— Болел, — качнул головой Брехт. Стянул глупую зимой в квартире шапку и, отогнав от мозгов обволакивающую их патоку речей Охотника, и мотнув головой, вытряхивая из ушей весь словесный мусор, что он туда насыпал, проговорил раздельно выделяя каждое слово, — Я ни каких дарственных не составлял и через суд докажу это. Если вы, как и я, просто попались под руки аферистам, то и в ваших интересах как можно быстрее вывести их на чистую воду.
— Точно, — прямо просиял Охотник. И в это время в коридоре тренькнул вызов, — Жена, должно быть, — они в это время стояли в другом конце этого довольно длинного и широкого коридора, целой комнаты почти.
Хозяин прошёл, огибая Ивана Яковлевича к двери, и нажал на кнопку домофона, переговорил с неизвестным мужчиной. Повернулся к Брехту.
— Охрана. Строго у них.
В дверь звякнули, вошли двое мордоворотов и сразу не бегом, нет, но уверенным шагом подошли к Брехту, один зажал перчаткой ему рот, а второй вдарил милицейской дубинкой по голове. Больно.
Сознание не пропало, тупая невыносимая боль навалилась. Хотелось орать, а рот не раскрывался. И сквозь эту боль голоса, как через вату.
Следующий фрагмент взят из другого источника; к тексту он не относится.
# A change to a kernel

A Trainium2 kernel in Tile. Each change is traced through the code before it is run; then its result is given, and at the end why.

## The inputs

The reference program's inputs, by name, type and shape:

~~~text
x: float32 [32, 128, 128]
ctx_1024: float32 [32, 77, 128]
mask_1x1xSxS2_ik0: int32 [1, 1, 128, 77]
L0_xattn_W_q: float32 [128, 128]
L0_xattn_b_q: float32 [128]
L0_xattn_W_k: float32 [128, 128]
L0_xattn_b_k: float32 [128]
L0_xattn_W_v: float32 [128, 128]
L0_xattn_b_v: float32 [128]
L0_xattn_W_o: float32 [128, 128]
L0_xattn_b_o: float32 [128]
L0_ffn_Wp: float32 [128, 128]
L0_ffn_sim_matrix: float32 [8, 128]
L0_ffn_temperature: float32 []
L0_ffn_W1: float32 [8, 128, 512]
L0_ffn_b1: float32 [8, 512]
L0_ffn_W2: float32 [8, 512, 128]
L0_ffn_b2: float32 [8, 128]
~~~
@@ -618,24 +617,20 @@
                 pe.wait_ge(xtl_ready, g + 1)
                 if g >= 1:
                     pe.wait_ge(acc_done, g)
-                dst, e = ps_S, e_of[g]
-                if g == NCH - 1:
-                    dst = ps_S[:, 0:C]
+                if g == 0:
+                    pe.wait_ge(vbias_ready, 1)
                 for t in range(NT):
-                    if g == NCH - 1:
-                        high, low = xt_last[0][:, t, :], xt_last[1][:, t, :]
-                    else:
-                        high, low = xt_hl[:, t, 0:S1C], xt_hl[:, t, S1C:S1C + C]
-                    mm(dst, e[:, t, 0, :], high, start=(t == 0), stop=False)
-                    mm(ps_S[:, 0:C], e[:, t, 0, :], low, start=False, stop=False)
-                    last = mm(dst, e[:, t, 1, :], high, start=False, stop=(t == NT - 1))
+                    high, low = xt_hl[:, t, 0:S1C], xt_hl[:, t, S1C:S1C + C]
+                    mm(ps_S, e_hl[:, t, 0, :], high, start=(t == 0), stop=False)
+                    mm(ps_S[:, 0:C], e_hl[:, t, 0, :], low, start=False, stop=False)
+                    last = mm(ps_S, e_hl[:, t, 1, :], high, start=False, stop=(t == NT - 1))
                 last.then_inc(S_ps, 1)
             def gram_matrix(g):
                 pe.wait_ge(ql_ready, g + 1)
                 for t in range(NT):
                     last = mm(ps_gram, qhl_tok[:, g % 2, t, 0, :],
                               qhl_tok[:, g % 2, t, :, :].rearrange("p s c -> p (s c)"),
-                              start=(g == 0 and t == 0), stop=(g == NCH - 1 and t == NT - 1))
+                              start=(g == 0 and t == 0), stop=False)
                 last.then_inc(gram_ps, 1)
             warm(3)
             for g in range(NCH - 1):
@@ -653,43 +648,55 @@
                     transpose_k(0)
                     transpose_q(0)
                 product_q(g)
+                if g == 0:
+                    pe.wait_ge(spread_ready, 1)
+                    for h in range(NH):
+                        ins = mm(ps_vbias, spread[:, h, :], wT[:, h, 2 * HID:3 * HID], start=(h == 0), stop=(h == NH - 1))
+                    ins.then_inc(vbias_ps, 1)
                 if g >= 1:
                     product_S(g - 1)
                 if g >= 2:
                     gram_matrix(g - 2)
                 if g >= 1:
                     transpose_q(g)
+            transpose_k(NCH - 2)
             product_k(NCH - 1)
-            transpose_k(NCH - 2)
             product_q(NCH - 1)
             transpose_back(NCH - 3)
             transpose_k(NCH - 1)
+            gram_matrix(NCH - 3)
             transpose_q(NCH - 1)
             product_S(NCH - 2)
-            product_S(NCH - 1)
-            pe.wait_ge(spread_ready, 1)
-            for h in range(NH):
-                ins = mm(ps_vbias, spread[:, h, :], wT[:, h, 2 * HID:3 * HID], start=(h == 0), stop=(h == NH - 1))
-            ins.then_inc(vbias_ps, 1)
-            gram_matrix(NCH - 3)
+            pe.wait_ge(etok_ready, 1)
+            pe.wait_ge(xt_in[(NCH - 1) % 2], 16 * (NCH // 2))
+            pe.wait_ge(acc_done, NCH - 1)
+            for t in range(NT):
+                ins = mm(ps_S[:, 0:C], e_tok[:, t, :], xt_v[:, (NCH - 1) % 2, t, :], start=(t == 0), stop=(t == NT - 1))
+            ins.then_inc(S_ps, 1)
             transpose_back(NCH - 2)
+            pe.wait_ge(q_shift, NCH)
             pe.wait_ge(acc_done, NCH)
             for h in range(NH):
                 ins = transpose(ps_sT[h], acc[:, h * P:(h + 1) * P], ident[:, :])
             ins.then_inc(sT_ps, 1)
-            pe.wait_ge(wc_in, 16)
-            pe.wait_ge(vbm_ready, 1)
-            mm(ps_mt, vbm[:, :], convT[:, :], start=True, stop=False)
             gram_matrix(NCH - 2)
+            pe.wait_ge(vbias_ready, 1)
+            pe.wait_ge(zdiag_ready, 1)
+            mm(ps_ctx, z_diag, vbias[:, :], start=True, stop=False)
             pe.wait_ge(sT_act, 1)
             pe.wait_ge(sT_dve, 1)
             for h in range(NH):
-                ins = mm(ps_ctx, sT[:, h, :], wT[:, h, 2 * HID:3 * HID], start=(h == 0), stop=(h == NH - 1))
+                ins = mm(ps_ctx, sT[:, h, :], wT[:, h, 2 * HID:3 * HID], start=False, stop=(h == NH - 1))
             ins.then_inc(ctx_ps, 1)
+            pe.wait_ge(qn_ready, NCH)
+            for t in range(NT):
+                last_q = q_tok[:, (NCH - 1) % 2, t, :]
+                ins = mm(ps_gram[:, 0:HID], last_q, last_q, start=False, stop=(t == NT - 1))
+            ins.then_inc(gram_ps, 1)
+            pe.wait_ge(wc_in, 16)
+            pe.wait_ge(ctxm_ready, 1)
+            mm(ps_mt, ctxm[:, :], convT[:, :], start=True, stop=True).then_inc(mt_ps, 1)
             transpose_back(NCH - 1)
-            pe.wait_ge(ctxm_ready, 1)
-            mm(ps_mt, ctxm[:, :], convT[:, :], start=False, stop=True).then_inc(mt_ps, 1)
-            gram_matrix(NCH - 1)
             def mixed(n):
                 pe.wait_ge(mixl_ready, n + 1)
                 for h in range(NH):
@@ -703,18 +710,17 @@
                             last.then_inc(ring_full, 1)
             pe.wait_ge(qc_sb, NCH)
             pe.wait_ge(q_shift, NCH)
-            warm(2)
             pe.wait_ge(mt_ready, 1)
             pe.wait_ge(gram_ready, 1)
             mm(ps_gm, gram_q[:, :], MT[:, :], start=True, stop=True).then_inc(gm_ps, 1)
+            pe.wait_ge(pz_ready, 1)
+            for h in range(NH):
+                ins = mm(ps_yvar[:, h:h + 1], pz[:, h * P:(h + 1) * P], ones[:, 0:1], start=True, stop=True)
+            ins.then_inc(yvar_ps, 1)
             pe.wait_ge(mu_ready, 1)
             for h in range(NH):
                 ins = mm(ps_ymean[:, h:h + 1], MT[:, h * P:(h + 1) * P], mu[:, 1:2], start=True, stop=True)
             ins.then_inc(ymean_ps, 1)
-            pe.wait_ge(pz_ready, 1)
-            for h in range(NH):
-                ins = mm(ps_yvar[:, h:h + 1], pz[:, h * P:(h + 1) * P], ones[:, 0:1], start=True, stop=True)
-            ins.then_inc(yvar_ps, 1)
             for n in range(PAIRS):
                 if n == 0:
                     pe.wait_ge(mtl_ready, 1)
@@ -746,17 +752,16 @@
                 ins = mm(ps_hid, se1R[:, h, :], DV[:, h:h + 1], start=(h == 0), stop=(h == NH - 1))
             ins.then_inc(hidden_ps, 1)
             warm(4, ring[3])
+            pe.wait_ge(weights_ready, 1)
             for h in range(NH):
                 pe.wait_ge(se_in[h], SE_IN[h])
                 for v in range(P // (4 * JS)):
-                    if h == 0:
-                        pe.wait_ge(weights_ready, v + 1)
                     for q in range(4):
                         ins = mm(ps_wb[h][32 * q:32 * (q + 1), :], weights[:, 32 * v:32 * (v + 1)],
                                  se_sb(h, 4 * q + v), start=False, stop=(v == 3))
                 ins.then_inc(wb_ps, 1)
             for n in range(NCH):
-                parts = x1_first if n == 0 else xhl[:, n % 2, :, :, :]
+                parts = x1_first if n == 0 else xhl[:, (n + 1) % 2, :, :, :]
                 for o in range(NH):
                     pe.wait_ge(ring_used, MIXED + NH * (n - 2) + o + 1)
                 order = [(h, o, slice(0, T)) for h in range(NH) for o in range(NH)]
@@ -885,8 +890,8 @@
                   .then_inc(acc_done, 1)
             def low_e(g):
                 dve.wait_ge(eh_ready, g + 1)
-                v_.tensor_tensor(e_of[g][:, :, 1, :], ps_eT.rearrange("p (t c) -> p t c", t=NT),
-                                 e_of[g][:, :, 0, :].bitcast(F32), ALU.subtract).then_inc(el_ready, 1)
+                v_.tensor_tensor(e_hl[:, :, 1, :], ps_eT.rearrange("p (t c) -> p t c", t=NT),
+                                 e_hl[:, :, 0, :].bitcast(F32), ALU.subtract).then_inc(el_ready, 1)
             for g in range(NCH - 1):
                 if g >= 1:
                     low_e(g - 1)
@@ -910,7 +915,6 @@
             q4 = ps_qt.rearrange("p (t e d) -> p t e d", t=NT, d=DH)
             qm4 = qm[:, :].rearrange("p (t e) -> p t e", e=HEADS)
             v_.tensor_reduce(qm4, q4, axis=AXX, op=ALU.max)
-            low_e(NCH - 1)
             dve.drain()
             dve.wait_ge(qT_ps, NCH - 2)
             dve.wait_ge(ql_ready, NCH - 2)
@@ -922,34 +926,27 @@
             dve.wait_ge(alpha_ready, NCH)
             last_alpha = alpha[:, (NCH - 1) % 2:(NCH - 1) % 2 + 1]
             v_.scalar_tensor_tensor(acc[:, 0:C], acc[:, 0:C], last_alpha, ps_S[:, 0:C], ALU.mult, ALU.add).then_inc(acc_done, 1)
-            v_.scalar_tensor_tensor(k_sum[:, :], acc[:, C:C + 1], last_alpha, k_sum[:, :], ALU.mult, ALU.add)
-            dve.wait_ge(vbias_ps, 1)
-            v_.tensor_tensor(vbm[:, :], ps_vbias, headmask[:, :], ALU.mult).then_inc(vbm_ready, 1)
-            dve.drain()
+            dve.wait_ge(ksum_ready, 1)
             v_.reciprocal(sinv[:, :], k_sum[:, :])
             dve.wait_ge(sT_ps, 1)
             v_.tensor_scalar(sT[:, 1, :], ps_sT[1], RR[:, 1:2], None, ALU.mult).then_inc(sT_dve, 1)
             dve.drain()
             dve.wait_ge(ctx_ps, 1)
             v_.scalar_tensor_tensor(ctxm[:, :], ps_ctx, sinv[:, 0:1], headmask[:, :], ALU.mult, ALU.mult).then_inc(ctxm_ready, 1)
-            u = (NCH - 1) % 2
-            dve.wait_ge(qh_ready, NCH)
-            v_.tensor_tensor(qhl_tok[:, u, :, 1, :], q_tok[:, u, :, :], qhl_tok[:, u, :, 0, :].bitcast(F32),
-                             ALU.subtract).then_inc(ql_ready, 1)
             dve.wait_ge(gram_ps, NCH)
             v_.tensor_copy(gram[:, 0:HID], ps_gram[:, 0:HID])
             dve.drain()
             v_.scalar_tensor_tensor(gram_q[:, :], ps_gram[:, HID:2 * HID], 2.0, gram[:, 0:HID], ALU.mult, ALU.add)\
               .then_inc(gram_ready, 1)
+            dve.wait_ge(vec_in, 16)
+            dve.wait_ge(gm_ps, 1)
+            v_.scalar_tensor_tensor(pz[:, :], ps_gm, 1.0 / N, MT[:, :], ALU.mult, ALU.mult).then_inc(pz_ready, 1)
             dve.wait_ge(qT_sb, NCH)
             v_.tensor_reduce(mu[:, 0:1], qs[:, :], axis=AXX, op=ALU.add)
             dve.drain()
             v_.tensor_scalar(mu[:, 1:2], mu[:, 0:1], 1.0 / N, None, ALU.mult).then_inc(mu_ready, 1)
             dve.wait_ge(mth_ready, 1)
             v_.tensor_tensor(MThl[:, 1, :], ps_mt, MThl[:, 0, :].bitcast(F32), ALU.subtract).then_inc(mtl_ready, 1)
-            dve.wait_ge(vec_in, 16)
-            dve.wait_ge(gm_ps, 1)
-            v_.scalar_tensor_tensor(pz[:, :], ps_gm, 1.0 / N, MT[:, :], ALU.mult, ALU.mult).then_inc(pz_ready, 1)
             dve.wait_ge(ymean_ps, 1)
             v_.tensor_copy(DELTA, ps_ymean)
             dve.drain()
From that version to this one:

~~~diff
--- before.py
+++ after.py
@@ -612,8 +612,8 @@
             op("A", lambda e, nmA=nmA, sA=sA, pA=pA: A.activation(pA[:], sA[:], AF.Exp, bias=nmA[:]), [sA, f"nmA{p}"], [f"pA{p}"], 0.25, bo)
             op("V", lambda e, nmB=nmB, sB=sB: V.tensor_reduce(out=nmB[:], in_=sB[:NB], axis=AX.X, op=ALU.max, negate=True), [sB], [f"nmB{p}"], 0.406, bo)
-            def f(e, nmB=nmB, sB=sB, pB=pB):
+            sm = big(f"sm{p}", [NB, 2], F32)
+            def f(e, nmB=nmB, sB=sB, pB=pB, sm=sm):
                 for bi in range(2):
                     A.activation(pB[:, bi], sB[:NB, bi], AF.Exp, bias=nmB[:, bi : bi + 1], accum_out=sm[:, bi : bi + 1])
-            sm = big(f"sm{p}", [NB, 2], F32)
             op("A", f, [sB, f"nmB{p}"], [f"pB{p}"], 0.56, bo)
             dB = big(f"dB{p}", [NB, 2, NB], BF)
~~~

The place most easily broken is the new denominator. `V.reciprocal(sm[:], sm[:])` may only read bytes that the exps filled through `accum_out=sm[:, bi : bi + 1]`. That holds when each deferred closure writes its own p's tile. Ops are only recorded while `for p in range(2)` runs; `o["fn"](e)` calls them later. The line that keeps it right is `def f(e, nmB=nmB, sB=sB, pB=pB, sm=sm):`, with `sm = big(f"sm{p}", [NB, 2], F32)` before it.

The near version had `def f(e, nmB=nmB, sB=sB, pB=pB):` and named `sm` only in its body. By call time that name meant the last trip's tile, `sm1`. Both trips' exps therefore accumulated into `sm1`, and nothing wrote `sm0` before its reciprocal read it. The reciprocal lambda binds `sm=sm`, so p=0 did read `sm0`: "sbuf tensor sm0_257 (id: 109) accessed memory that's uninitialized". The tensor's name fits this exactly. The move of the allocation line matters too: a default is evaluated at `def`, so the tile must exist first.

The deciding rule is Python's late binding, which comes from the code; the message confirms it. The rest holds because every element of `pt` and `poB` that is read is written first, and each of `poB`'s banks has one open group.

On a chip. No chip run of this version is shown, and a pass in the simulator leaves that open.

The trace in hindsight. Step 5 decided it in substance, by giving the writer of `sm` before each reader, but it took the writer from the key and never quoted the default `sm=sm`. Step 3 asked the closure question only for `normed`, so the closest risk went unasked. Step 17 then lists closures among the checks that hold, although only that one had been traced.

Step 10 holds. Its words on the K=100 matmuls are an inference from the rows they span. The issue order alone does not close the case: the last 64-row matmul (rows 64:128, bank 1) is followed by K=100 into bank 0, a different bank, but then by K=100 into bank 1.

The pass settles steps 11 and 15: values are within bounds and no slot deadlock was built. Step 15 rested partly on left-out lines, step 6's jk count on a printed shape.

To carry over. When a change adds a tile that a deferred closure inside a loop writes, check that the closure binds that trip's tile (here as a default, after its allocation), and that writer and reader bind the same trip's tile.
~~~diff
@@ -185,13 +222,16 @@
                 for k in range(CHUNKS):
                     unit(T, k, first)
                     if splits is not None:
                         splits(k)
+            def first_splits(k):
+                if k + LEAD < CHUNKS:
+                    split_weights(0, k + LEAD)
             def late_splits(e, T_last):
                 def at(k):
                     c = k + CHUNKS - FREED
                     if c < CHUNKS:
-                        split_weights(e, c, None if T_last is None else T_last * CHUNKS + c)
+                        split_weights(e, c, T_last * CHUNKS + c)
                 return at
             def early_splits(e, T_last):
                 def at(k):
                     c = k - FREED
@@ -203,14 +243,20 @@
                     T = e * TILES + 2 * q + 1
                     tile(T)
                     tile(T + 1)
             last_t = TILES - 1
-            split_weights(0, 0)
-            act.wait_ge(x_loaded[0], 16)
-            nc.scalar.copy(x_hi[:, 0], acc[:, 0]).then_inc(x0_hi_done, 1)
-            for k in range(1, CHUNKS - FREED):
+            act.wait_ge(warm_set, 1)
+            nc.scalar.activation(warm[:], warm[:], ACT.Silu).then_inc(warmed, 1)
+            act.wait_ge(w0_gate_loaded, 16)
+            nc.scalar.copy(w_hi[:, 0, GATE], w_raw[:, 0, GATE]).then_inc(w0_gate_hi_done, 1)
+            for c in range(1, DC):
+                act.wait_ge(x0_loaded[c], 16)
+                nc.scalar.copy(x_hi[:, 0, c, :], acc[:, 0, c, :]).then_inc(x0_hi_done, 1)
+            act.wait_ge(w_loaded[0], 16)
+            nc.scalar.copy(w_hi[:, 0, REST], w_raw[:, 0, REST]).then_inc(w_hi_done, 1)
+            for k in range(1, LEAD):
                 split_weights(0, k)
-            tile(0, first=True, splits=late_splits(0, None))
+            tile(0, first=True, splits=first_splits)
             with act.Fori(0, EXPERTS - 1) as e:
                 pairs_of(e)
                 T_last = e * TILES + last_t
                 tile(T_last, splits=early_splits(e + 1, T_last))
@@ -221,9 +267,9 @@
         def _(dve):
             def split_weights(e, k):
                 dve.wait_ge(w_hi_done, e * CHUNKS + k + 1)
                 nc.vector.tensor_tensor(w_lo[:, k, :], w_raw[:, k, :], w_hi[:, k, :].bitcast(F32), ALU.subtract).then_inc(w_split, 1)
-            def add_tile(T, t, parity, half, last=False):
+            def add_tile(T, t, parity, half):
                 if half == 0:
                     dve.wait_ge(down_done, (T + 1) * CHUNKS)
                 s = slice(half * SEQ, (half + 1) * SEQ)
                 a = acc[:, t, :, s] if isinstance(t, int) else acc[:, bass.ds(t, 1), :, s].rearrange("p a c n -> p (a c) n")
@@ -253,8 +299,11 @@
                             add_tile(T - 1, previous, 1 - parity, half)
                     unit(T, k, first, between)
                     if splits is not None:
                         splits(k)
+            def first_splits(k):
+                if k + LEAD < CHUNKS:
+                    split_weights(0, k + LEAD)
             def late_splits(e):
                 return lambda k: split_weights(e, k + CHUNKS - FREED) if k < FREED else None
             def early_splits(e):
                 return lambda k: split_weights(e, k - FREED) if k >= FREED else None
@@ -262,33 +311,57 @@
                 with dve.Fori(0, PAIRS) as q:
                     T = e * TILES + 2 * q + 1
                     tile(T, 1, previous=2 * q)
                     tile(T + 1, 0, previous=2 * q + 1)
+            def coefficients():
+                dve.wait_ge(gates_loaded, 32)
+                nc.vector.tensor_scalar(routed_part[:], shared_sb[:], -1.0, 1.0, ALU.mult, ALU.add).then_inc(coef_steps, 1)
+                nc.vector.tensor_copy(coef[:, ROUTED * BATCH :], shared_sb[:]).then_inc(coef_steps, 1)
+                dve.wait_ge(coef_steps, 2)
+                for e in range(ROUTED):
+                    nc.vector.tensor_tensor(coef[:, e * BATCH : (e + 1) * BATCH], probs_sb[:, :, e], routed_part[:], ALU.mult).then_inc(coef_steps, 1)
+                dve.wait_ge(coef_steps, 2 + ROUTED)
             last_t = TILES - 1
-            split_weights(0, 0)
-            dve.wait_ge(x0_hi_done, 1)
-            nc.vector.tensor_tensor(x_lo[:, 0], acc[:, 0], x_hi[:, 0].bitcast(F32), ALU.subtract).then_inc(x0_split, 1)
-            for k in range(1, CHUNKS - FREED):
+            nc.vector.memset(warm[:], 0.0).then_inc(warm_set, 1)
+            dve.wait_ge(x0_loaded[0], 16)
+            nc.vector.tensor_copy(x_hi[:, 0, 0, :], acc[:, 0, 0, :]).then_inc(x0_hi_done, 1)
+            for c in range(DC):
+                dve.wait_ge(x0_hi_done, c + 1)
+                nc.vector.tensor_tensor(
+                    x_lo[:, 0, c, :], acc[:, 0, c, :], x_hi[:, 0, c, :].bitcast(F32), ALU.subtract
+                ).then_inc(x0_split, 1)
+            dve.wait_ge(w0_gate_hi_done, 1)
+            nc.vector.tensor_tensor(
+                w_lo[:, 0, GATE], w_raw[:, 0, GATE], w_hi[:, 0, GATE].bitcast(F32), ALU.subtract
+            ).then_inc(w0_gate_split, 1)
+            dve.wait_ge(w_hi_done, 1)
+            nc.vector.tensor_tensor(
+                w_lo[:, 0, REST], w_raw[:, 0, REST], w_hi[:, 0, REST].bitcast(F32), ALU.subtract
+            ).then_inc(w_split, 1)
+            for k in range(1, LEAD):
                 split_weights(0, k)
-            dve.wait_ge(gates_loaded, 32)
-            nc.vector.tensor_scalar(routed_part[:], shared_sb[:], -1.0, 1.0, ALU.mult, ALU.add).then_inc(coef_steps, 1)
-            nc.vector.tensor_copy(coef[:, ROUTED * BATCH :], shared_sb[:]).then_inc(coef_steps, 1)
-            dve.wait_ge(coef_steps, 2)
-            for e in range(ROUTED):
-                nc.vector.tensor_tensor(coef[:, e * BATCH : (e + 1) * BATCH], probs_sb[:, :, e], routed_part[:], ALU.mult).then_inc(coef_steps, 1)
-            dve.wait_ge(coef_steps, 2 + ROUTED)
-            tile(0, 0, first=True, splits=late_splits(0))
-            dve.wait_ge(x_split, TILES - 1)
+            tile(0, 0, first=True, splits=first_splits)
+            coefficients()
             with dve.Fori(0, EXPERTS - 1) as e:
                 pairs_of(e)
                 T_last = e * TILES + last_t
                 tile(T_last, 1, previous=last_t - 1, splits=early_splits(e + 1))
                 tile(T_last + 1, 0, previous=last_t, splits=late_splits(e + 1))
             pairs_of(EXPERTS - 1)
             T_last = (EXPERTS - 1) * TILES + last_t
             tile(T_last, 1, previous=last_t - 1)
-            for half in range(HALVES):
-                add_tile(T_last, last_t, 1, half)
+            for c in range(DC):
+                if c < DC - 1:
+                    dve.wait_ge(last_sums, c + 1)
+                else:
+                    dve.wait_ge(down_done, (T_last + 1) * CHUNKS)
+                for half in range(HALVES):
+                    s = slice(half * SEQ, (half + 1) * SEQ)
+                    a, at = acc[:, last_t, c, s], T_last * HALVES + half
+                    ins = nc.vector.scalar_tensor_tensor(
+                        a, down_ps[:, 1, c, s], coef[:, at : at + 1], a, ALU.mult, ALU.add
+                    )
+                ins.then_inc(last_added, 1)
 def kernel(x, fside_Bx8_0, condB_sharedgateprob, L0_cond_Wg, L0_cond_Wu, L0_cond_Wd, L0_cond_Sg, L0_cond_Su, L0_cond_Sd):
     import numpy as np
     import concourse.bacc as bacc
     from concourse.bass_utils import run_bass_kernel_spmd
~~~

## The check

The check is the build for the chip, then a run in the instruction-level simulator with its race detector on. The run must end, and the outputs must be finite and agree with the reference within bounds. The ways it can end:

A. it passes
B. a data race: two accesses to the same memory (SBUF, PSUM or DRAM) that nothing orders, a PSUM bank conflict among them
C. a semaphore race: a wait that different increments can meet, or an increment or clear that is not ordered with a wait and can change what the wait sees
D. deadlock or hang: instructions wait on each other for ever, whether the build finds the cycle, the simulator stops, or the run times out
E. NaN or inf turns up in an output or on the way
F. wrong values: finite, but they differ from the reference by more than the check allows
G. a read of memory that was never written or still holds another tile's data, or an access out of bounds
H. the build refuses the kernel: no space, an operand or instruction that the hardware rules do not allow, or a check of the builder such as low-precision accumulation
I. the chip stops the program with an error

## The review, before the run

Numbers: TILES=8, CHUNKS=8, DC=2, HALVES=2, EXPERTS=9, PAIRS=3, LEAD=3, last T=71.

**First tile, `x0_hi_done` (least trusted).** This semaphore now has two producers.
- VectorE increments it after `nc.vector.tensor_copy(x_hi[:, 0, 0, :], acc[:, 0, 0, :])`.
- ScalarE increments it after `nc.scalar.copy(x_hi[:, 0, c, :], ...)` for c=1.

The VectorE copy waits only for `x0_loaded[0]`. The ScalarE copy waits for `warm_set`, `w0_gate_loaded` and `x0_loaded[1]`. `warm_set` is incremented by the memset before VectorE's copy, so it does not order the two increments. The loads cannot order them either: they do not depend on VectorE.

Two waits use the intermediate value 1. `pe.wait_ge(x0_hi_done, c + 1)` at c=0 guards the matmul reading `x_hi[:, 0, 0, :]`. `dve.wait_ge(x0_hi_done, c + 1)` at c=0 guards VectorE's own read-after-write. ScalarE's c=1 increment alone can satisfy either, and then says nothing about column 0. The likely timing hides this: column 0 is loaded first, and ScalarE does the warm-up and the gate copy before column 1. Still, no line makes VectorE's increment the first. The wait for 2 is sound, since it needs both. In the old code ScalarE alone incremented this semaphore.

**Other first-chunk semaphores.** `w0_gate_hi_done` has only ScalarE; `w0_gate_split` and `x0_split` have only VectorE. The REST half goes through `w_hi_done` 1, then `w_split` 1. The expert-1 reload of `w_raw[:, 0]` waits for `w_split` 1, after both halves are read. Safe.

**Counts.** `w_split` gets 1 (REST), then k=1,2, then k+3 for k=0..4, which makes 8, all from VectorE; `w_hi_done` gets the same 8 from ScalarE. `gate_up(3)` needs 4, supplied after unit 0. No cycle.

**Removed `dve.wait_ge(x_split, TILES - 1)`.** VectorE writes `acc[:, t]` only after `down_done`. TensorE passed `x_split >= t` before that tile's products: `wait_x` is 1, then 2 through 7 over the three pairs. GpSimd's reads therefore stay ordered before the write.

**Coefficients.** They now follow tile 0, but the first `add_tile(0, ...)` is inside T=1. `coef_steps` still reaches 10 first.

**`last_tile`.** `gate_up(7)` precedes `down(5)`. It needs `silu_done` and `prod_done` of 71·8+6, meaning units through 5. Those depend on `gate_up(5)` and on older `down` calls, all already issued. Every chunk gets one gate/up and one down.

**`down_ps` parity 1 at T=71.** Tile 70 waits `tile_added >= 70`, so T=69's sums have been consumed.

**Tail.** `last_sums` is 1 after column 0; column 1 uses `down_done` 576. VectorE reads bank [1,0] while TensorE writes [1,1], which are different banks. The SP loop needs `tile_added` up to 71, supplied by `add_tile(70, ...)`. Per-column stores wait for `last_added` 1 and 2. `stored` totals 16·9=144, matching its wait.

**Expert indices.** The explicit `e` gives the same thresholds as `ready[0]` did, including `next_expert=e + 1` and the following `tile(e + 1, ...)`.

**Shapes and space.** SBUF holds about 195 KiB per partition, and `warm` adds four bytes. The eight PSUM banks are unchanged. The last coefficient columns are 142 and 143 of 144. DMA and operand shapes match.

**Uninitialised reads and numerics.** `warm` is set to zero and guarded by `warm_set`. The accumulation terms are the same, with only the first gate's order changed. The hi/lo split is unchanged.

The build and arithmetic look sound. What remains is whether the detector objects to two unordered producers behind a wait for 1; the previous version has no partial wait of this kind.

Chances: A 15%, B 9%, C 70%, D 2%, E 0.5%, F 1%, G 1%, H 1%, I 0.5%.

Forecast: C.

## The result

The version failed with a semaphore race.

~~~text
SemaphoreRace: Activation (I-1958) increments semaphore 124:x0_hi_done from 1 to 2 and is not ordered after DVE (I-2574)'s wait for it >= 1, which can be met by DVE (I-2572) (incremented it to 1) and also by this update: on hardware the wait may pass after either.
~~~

— Быстро берите и в машину, я через пару минут буду. Только компьютер почищу.
Брехта подхватили под руки и поволокли до двери, там случилась замятня, боль начала отпускать и Иван Яковлевич как со стороны позабавился, попытке двух мужиков одновременно пройти в узкую для них дверь, да ещё его между собой волоком таща. Перехватились, взяв за руки и за ноги. Вышли под вечернее небо, уже луна выскочила, показывая своё некрасивое, тронутое оспой лицо. Донесли Брехта до гелентвагена охотничьего и забросили на заднее сиденье, следом справа уместился один из злодеев, а второй прошёл на место водителя, оказавшись спиной к старому учителю.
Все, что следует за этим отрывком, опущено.